Well. This seem like a easy questions but I can't answer them - how many emails "ought" to be generated and saved each day in an organization of 1,700 people? And over 1000 days, how would that figure compare to five million lost emails?
Lots of firms are required to save emails so I am hoping begging for sensible guesses from knowledgeable people.
Meanwhile, conspiracists are ascendant on the left. (The sun rose in the east.)
"the report leaked to CREW covers March 2003 to Oct 2005"
These bozos call themselvs "Citizens for Responsibility and Ethics in Washington" and they accept leaked confidential material?
Posted by: PeterUK. | April 14, 2007 at 04:27 PM
Well that's weird. the "leaked" report coincides with someone's predicament to their retirement. Wonder who they got it from, wouldn't be one of their clients would it?
Posted by: topsecretk9 | April 14, 2007 at 04:31 PM
Am I allowed to post on this topic? Or will you shun me on this one too, even if I agree with you?
Posted by: sylvia | April 14, 2007 at 04:33 PM
in terms of when we converted from Lotus Notes to Microsoft Outlook if there would have been any potential loss there
Ha!
My [early] experience with Outlook was one of the scariest in my computing history. When the total of email messages hit 1000 (yes, 1000) the Outlook file started writing to itself in an endless loop and ate half my harddrive before I realized what was happening and was able to kill it.
I'm quite sure that didn't happen here because I'm also sure MS eventually fixed the bug, but I can't speak to that directly because since that day Outlook has not been even within shouting distance of my PC.
But I also doubt that switching from Lotus Notes to Outlook would cause this kind of loss over a long period of time. The time of initial conversion would be the vulnerability. However, if all the email that was lost were from the Outlook period, then the conversion itself could have messed up and left gaps, large or small, in the data that was actually converted.

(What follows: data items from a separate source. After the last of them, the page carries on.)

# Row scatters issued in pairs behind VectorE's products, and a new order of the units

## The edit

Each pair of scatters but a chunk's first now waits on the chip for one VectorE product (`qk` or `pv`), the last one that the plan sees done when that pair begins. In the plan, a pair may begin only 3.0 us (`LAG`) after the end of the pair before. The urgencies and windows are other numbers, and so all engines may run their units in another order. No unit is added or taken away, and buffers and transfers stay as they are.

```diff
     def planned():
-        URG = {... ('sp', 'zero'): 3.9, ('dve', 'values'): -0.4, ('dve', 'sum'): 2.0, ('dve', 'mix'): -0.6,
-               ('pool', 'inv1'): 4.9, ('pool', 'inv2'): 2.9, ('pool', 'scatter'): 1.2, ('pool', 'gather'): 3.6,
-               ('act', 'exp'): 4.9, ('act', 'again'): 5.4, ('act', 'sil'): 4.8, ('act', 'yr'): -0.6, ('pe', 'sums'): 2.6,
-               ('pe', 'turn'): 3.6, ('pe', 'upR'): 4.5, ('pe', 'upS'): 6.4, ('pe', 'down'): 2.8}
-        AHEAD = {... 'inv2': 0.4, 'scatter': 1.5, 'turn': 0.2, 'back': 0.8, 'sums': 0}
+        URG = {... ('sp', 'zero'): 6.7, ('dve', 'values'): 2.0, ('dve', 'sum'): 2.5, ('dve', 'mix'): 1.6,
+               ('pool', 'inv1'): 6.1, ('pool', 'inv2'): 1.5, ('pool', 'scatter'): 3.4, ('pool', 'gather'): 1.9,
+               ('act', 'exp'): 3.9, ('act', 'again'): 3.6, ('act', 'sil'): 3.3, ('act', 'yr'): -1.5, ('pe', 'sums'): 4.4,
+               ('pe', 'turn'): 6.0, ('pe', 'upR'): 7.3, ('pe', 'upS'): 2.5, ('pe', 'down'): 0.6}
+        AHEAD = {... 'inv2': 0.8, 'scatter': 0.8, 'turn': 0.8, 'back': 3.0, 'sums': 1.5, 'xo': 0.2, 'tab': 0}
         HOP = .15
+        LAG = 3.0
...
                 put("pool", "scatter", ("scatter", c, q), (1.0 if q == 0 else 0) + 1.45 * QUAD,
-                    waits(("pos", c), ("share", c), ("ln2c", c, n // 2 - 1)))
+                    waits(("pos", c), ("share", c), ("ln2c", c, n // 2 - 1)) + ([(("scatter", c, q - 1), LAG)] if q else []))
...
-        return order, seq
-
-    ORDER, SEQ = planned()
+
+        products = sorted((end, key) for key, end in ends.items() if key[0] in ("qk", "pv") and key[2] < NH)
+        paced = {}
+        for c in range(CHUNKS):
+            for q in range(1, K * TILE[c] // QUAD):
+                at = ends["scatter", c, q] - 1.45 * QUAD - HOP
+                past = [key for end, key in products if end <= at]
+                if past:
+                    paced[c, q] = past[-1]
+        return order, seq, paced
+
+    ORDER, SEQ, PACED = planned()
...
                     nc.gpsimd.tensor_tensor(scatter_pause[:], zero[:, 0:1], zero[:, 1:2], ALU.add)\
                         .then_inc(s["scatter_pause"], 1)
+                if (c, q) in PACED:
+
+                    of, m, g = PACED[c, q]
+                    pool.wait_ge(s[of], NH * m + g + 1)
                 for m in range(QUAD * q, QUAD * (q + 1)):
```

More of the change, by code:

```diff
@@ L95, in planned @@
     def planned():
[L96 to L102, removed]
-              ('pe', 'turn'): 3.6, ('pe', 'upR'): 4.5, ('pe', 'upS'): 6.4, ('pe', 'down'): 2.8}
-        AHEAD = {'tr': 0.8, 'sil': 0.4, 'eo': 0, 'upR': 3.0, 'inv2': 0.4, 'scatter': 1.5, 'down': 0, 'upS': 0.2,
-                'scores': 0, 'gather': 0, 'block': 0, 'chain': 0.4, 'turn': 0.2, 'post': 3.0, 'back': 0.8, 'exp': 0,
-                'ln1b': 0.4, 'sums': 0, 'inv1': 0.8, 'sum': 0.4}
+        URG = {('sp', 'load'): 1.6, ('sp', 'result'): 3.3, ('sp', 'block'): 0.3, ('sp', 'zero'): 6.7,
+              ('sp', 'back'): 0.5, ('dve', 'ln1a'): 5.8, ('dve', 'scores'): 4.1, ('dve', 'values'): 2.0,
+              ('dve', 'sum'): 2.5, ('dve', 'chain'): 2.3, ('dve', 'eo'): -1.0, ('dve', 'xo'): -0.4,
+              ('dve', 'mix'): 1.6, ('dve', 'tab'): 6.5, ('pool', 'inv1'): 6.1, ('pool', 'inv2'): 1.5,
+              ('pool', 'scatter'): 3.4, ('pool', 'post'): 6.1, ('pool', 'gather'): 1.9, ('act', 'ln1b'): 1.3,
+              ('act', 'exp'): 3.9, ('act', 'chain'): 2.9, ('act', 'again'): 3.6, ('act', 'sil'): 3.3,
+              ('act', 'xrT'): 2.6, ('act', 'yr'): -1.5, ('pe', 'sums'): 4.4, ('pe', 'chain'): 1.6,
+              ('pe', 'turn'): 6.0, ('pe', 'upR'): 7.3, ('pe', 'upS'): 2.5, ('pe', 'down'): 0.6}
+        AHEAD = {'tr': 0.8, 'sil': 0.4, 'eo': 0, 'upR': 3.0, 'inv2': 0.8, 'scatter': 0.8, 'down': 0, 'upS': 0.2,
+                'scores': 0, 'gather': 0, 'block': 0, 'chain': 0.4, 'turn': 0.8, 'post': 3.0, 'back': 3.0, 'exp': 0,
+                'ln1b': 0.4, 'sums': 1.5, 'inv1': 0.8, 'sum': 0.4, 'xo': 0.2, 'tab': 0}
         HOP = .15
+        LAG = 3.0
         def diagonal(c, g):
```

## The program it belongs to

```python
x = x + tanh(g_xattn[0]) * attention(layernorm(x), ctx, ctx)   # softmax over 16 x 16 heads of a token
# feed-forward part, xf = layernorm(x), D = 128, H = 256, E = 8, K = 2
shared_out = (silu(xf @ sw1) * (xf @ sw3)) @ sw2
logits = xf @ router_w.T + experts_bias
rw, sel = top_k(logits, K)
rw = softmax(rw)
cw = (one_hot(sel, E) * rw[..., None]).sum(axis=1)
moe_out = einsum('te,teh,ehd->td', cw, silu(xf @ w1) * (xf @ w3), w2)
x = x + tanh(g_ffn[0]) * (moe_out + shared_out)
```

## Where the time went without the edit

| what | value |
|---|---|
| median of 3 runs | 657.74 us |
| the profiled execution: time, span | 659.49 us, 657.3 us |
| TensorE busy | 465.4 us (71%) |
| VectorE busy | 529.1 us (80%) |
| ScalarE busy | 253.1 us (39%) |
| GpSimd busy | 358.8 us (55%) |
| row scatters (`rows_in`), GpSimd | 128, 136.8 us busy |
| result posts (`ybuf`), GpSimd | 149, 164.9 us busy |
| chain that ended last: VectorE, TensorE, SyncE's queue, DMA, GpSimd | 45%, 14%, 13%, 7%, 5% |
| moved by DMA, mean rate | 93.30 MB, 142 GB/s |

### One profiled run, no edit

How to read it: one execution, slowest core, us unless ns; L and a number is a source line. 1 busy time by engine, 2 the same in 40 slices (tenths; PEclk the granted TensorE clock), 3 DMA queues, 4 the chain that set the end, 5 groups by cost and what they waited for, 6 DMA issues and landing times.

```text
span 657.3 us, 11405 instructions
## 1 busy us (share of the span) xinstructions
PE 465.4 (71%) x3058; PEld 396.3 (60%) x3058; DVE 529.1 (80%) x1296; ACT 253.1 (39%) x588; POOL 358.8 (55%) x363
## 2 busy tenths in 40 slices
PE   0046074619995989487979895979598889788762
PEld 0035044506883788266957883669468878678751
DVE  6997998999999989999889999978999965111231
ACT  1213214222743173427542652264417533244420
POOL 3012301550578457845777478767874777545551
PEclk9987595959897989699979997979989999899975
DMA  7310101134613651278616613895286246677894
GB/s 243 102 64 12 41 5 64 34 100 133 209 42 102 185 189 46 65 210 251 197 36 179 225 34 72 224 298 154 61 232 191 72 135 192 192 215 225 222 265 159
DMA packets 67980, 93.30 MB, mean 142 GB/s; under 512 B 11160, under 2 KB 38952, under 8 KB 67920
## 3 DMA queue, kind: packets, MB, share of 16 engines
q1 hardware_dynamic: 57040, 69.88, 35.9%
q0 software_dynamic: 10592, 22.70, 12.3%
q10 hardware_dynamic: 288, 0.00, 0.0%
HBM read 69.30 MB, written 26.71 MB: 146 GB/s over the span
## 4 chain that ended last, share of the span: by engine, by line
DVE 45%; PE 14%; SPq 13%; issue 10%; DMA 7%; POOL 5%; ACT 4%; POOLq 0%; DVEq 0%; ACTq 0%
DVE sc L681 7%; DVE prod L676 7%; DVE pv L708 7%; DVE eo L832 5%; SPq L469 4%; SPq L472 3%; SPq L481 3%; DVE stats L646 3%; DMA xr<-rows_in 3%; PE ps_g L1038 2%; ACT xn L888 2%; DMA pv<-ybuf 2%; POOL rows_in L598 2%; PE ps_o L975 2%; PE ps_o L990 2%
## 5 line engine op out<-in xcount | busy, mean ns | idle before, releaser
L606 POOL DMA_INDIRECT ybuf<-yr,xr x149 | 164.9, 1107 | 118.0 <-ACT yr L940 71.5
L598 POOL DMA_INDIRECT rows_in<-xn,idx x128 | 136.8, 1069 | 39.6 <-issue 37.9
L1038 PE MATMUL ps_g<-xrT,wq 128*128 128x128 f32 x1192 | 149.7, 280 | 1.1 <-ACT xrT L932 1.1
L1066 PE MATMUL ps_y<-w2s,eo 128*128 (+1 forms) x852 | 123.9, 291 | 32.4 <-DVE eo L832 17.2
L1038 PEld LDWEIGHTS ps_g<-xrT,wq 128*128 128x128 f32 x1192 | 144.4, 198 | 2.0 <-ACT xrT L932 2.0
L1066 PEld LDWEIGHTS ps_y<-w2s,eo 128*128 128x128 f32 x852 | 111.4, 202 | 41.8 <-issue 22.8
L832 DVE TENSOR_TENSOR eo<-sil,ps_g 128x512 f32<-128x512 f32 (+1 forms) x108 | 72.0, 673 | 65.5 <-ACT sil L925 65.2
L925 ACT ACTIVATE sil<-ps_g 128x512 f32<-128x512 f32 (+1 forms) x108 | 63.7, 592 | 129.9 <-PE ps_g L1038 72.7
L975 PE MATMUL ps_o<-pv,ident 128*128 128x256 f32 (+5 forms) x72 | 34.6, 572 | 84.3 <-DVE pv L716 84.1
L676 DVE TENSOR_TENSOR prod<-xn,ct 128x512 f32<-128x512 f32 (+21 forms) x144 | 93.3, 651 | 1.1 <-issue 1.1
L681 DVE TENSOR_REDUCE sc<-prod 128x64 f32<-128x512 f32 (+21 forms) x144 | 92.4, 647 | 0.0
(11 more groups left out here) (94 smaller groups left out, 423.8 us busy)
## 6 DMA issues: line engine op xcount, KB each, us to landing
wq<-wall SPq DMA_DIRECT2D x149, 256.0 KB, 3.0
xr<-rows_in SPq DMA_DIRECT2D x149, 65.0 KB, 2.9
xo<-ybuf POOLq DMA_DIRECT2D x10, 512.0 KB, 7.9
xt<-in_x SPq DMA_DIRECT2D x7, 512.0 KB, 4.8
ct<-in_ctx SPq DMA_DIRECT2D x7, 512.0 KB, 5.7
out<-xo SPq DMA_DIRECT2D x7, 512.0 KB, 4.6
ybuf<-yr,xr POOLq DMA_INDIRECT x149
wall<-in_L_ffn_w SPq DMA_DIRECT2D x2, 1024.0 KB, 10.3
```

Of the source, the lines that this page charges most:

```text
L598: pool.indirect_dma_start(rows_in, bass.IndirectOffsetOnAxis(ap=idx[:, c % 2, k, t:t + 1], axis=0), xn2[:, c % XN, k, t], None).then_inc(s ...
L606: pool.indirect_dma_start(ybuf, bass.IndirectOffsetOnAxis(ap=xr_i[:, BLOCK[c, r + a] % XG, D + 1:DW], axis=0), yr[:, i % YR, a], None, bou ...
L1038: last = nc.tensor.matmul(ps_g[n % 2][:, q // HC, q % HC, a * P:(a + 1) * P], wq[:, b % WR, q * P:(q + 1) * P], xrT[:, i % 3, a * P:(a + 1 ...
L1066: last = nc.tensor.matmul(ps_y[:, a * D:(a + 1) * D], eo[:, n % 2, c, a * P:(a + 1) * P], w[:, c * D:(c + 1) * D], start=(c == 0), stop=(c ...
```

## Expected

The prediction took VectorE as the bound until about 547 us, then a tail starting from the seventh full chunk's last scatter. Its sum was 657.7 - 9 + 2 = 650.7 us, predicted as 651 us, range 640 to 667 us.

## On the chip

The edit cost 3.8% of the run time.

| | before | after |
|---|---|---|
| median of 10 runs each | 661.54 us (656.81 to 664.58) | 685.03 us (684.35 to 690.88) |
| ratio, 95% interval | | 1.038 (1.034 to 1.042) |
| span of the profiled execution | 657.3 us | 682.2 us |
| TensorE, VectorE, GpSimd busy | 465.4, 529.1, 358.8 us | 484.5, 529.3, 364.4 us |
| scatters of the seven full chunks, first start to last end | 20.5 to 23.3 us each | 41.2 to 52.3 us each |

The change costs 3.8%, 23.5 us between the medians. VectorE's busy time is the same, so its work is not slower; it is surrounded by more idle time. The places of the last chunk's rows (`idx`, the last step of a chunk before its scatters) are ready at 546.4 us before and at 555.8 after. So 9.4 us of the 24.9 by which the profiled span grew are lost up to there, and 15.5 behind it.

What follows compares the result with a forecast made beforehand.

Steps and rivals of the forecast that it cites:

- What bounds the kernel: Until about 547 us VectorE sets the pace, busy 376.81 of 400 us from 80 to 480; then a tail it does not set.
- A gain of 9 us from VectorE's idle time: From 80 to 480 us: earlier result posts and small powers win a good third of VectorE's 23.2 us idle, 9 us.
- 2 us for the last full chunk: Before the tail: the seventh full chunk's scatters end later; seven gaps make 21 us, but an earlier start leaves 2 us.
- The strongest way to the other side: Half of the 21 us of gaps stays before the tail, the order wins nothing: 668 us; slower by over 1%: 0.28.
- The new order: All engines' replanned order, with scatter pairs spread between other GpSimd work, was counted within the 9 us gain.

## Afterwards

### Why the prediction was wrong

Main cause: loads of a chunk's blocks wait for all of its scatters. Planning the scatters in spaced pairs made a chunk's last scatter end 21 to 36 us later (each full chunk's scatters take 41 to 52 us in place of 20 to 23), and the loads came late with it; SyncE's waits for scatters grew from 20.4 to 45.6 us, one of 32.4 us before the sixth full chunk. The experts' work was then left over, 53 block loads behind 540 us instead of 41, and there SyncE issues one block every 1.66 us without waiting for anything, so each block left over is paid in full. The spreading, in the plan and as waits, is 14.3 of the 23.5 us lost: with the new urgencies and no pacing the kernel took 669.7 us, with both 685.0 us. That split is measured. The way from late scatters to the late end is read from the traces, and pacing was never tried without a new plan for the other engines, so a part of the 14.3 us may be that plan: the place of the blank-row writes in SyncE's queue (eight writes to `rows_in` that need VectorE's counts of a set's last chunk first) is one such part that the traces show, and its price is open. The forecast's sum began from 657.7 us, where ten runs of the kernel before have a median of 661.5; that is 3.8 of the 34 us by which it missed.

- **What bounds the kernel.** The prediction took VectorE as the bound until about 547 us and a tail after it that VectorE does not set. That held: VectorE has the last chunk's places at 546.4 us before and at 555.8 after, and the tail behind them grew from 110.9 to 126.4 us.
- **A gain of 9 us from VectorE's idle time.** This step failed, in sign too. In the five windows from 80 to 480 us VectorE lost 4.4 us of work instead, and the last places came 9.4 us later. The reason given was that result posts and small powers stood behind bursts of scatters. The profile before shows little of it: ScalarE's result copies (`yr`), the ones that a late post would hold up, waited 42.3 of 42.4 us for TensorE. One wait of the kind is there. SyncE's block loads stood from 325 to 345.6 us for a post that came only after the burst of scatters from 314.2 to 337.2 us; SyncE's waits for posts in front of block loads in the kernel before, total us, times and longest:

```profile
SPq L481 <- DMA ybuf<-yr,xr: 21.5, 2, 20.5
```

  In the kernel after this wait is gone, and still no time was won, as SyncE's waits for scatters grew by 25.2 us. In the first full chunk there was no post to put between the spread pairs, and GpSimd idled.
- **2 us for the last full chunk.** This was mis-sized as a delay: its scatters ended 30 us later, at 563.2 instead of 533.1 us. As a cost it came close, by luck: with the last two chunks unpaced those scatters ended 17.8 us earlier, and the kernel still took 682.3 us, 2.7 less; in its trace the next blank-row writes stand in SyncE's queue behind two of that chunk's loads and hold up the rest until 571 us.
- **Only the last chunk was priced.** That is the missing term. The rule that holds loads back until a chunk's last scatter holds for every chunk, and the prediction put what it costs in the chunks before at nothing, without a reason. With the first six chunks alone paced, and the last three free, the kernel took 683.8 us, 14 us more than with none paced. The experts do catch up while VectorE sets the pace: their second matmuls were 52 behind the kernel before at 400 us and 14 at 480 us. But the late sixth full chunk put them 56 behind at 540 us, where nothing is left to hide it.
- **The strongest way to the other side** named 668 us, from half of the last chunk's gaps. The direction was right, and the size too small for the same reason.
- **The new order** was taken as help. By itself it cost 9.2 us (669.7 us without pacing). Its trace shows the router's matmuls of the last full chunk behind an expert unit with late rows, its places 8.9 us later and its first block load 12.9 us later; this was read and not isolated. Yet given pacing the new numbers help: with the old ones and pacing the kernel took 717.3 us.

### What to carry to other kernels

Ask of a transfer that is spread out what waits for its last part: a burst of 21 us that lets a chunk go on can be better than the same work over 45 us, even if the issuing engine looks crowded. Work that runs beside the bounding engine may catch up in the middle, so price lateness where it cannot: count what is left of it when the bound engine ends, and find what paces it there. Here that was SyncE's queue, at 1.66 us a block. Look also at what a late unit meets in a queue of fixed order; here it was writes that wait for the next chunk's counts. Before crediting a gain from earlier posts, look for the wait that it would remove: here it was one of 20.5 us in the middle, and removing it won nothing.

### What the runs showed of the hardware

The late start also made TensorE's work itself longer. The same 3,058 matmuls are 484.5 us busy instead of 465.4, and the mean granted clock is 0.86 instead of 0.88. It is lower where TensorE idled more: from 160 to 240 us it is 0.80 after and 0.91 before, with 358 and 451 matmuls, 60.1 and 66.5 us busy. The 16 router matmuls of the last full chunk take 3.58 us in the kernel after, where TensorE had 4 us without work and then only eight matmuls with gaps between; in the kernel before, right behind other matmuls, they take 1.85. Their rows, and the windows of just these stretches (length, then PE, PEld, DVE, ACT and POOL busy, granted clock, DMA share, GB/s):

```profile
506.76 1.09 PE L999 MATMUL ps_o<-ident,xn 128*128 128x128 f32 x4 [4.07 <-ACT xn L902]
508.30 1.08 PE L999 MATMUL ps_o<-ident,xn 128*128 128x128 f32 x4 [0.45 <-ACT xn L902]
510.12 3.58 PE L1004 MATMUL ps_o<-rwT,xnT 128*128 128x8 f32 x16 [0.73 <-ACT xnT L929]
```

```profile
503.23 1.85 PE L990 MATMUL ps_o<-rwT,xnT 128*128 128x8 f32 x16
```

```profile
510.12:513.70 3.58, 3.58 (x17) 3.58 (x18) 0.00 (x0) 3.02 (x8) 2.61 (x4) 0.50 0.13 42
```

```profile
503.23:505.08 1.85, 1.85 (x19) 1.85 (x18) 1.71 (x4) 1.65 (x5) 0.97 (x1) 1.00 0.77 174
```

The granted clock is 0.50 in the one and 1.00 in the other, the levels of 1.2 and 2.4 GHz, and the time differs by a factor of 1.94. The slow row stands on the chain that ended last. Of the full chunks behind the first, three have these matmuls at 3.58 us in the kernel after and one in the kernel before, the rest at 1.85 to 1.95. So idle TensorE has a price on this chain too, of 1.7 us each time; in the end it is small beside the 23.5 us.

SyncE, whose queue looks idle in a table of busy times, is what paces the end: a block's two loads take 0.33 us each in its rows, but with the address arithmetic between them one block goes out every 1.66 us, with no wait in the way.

Posted by: Syl | April 14, 2007 at 04:56 PM
They used PCs? I smell a conspiracy!
They used PCs? Boy, those Bushies are dumb!
You know, the singular characteristic of lefties is their laziness. If they can leap to a conclusion -- any conclusion -- to avoid actually having to think, they will.
Posted by: sbwaters | April 14, 2007 at 05:46 PM
Umm, I have techs that are better than that (WH email archiving system) running my website.
If the info is backed up in real time, it's still there. If it isn't backed up in real time, how can anyone expect not to lose some? there is redundancy on top of redundancy, if the info is important.
If it isn't - don't expect to find it and don't claim you save them all.
after 9/11, when the stock market systems failed, amex systems failed, insurance company systems failed, brokerage systems failed. You know what?? There were people in hotel rooms, working from the backed up data files. Nothing was lost. Nothing.
Posted by: SunnyDay | April 14, 2007 at 05:50 PM
The last year has helped me tease ought the subtleties of ignorance:
- Those ignorant of history.
- Those ignorant of the necessary logic to use history.
- Those ignorant of their ignorance.
- Those who fight to keep their ignorance.
For lefties to master all four is a signal accomplishment.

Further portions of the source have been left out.